Confidence Intervals for Differences in Population Means (College Board AP® Statistics) : Study Guide

Written by: Naomi C

Reviewed by: Dan Finlay

Updated on 23 October 2024

Two-sample t-interval for difference in population means

What is a confidence interval for the difference between two population means?

A confidence interval for the difference between two population means is
- a symmetric range of values centered about the sample means difference
- designed to capture the actual value of the difference between two population means
Different samples generate different confidence intervals
- e.g. a sample means difference of 5 may have a confidence interval of (4.5, 5.5)

How do I calculate a confidence interval for the difference between two population means?

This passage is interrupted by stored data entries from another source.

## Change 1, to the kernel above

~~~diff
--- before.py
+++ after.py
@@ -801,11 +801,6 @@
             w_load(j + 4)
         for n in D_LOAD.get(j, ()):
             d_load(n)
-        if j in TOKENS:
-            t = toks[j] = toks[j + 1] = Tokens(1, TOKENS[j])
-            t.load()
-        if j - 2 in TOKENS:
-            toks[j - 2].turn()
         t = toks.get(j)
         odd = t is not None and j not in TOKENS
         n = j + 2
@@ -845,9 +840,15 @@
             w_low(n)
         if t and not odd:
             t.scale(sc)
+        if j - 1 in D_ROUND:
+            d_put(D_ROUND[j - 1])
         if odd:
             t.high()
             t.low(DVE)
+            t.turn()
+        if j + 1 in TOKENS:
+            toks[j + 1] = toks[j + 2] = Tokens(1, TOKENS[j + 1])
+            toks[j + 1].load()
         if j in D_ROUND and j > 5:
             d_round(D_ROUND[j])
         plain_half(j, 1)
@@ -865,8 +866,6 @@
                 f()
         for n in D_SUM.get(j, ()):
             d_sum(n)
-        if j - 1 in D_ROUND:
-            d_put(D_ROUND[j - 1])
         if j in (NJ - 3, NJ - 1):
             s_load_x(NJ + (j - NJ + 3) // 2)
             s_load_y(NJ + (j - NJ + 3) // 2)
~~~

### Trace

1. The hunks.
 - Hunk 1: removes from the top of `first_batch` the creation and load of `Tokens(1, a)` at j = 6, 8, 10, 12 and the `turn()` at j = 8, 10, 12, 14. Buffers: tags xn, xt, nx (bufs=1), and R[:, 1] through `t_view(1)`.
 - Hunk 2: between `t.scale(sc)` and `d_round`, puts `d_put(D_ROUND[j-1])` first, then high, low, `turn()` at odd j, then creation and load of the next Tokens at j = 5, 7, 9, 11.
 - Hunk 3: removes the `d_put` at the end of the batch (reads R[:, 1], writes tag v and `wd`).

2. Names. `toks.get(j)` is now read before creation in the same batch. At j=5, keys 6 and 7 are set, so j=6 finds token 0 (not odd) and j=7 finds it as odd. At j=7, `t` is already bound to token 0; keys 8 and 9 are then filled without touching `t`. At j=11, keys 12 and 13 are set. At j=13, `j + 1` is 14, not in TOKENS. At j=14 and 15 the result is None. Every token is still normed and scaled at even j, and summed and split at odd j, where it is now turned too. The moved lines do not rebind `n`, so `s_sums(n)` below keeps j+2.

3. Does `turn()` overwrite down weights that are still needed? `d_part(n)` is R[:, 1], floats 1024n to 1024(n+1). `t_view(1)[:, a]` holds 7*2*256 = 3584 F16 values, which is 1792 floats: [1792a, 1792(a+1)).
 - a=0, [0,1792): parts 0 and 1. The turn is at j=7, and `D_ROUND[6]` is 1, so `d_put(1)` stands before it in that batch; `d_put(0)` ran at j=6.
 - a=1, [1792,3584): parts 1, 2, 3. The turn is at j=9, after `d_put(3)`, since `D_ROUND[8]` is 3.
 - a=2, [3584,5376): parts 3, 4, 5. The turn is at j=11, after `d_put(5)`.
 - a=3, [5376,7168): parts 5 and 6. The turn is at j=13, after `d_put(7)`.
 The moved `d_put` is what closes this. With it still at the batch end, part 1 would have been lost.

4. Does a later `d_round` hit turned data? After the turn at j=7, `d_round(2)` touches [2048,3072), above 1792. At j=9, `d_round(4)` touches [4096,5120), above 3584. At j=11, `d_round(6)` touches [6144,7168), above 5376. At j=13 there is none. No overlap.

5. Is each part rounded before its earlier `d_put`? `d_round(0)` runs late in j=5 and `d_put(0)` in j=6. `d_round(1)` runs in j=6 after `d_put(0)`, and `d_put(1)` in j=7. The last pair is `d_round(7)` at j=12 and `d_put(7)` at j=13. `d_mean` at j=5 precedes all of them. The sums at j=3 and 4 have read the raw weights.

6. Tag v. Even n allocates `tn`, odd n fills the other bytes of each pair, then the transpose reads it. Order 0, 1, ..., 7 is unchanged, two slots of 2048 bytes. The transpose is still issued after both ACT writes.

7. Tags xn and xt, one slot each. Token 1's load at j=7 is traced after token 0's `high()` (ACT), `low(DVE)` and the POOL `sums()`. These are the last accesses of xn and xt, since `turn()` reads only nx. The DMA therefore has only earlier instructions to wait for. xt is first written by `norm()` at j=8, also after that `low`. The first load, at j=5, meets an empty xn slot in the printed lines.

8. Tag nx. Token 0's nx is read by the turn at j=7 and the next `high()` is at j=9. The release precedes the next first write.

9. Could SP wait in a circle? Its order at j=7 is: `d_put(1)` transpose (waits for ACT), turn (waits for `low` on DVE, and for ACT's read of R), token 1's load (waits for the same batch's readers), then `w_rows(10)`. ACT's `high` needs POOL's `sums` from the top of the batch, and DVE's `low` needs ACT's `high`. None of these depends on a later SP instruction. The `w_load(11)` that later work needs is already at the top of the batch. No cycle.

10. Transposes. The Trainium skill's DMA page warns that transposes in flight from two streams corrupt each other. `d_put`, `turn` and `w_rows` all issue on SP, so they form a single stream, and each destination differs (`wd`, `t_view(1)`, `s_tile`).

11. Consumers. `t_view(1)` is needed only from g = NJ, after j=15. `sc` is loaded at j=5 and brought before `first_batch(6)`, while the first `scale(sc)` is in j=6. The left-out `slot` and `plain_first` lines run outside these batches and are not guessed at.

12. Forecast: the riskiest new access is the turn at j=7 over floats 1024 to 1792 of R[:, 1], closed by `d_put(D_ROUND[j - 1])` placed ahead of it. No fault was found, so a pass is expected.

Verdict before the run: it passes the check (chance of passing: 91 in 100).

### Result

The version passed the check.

The confidence interval for the difference between two population means is given by
- $difference between sample means \pm (critical value) (standard error of sample means of two populations)$
Where:
- The difference between the two sample means is calculated from the samples or is given to you
- The critical value is the relevant t-value
  - The critical value depends on the confidence level C%
- The standard error is an estimate of how different the difference between two population means is likely to be from the difference between the two sample means, $\begin{array}{rcl} \sqrt{\frac{{s_{A}}^{2}}{n_{A}} + \frac{{s_{B}}^{2}}{n_{B}}} \end{array}$

Examiner Tips and Tricks

The general formula for confidence intervals (including a table of standard errors) is given in the exam: $statistic \pm (critical value) (standard error of statistic)$ .

You will need to apply it appropriately using the difference between the sample means and the standard error of the difference of the sample means.

What are conditions for a confidence interval for a difference in population means?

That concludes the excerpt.